Future of air travel in the new age of innovation


John F Kennedy once observed that the word “crisis” in Chinese language is composed of two characters, one representing danger, the other opportunity.

He may not have been entirely correct on linguistics, but the sentiment is true. A crisis presents a choice or rather, an opportunity. While the Covid-19 pandemic has caused disruptions to our society and economy, in the aviation industry it has highlighted need for innovation and diversification.

In 2019, Kenya Airways celebrated the highest ever passenger haul that had now dropped by over 60 per cent to 2.4 million. Like all airlines, we reported record losses in 2020. Statistics from IATA showcase that approximately 70 per cent of total passengers carried in 2020 were flown during the first three months, demonstrating the drop in demand as the global crisis deepened.

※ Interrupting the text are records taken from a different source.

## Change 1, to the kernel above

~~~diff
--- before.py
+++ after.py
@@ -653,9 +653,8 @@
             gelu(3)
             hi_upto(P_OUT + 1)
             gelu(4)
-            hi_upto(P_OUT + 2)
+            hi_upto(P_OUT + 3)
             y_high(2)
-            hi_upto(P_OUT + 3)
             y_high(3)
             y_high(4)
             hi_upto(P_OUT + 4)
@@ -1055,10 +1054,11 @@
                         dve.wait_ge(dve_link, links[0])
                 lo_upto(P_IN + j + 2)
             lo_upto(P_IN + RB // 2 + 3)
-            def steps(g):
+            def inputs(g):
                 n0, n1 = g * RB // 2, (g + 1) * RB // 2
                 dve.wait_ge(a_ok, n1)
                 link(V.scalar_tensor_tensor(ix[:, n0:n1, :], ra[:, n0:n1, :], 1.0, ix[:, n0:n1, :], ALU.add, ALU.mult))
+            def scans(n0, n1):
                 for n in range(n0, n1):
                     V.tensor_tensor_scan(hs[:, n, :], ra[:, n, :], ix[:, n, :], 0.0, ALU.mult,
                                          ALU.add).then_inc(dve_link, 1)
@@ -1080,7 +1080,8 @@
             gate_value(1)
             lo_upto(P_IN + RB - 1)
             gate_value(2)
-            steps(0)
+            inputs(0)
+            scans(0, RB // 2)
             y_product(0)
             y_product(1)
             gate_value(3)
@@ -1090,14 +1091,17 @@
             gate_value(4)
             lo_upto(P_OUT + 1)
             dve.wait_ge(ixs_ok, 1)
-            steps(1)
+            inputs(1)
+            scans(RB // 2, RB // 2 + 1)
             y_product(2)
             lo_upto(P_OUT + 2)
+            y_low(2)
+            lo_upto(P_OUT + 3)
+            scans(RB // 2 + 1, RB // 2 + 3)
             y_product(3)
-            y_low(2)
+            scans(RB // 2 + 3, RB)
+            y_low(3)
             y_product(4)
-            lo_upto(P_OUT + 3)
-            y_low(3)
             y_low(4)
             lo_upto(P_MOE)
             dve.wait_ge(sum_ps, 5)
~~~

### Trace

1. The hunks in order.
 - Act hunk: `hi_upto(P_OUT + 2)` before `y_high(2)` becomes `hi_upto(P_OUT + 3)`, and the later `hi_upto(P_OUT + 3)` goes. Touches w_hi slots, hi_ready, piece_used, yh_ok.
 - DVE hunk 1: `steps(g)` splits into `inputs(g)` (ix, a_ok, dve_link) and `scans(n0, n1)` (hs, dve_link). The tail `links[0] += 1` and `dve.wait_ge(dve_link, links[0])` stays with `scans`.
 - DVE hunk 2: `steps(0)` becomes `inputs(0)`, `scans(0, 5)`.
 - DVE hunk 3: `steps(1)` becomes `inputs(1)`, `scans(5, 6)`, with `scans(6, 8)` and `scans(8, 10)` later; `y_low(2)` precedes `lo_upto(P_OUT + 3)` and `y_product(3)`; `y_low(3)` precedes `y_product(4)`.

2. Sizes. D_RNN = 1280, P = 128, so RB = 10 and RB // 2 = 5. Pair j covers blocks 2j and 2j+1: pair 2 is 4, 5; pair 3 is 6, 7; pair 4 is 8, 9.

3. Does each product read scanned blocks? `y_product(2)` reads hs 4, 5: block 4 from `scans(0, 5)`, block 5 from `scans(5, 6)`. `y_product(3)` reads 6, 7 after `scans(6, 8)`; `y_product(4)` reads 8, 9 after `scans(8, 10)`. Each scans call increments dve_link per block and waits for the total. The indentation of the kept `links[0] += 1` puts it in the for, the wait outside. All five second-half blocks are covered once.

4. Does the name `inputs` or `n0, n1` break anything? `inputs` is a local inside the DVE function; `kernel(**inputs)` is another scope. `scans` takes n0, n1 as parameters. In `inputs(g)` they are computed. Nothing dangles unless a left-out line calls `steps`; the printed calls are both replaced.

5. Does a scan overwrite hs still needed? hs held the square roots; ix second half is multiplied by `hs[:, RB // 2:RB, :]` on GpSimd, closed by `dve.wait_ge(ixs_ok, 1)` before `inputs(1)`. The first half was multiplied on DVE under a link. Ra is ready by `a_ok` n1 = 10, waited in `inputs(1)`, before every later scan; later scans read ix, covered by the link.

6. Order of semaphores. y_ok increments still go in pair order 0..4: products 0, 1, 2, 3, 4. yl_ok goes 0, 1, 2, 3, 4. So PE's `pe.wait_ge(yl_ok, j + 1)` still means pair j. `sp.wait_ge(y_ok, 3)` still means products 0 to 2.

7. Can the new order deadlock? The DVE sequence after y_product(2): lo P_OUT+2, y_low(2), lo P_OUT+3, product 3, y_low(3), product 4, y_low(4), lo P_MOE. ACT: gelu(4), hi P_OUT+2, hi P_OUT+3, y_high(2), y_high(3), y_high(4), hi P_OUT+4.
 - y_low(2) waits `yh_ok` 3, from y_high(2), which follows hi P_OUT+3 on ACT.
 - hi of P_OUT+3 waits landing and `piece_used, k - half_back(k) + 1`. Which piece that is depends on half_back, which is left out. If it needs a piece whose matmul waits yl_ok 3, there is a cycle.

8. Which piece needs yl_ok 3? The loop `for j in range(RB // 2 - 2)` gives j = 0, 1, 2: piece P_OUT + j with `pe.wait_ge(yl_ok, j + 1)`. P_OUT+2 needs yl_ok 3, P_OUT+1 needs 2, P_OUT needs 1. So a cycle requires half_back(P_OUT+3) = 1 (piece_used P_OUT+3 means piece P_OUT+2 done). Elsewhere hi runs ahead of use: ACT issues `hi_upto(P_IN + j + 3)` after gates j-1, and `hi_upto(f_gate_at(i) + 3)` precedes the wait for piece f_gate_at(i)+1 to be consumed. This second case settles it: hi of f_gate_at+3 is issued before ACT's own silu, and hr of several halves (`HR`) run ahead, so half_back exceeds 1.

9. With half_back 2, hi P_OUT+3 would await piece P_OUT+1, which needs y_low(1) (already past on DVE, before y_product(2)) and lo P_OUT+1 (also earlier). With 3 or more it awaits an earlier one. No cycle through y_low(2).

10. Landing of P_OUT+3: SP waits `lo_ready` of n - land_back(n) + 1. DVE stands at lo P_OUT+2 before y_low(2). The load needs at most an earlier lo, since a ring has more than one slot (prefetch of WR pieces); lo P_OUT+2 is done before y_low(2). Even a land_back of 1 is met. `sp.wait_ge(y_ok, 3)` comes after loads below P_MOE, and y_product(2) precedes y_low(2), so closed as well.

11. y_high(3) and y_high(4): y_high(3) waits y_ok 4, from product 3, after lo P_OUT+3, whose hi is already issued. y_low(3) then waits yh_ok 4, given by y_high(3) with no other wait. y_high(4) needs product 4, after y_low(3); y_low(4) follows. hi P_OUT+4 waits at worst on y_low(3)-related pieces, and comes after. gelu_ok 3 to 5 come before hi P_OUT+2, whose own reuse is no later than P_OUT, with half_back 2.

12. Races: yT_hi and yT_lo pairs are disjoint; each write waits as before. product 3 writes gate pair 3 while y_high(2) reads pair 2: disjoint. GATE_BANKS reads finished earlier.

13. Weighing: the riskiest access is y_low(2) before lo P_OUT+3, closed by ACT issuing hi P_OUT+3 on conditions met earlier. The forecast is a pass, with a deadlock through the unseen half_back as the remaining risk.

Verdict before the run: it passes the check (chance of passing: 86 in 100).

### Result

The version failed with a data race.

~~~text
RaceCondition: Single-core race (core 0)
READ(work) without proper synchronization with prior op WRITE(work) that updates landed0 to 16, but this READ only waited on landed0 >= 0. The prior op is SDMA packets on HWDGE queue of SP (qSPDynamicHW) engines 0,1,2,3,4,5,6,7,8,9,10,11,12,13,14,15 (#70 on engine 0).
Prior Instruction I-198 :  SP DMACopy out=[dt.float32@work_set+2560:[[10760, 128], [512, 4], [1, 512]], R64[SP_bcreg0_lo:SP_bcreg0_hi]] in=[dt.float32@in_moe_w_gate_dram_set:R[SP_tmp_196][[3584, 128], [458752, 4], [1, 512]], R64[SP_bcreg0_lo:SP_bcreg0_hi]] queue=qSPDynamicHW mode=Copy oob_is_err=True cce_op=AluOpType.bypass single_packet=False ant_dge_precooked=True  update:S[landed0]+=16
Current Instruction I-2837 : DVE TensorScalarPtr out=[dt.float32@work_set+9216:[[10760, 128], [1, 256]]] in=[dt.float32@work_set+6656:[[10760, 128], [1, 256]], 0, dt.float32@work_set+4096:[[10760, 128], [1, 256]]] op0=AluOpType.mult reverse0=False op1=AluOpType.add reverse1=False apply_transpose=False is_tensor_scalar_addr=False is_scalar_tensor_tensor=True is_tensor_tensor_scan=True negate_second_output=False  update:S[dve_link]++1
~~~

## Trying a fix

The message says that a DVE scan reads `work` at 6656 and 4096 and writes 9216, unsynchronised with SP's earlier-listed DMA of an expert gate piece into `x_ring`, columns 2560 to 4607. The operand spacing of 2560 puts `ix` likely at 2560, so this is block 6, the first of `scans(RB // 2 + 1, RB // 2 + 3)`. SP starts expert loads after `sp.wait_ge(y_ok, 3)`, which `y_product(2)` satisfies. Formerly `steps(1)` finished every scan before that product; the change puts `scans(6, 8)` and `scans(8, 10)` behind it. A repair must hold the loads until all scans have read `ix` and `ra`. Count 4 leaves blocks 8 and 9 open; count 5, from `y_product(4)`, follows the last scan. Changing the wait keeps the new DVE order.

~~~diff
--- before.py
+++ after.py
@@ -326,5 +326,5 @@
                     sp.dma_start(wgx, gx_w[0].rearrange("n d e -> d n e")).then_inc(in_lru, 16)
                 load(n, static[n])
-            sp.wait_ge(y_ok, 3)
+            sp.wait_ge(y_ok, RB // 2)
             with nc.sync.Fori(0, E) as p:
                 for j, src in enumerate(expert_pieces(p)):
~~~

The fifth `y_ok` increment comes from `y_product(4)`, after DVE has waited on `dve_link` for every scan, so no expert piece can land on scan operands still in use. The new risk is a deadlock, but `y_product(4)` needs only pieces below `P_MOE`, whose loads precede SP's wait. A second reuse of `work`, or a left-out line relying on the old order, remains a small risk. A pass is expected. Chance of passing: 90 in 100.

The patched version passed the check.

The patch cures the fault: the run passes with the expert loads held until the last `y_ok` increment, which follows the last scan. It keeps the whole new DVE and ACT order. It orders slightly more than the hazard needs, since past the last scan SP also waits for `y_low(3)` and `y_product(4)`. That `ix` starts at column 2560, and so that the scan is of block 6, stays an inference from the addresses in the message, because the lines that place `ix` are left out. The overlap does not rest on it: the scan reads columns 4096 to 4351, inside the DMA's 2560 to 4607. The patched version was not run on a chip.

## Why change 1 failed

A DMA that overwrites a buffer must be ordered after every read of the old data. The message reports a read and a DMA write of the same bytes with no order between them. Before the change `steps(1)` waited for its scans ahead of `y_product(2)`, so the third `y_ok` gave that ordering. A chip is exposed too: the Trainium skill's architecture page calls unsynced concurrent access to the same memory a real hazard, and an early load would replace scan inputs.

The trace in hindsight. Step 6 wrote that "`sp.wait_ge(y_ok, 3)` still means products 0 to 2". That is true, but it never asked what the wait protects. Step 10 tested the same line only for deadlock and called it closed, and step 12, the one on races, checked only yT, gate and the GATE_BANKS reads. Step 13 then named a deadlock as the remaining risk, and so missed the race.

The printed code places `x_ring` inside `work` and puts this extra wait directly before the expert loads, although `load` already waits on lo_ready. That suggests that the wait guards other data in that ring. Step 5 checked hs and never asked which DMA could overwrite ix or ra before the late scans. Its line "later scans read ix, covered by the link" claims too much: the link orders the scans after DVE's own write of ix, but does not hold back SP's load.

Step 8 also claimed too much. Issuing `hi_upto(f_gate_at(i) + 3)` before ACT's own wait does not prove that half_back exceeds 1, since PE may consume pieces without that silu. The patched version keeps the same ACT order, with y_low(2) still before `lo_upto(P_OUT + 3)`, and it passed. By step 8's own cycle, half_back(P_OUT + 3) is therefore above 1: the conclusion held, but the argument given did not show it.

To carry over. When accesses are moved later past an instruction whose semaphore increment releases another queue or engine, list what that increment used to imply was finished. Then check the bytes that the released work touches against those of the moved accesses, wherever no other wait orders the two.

It is predicted that the pandemic will affect air travel demand for the next two to three years. The situational overview of the pandemic led us to create the Fahari Innovation Hub, a business innovation and incubation centre that allows for accelerated transformation of ideas into sustainable business opportunities.

As we are the only airline that has developed such in Africa, we are excited to have developed an enabling environment that provides knowledge exchange and impacts business operations.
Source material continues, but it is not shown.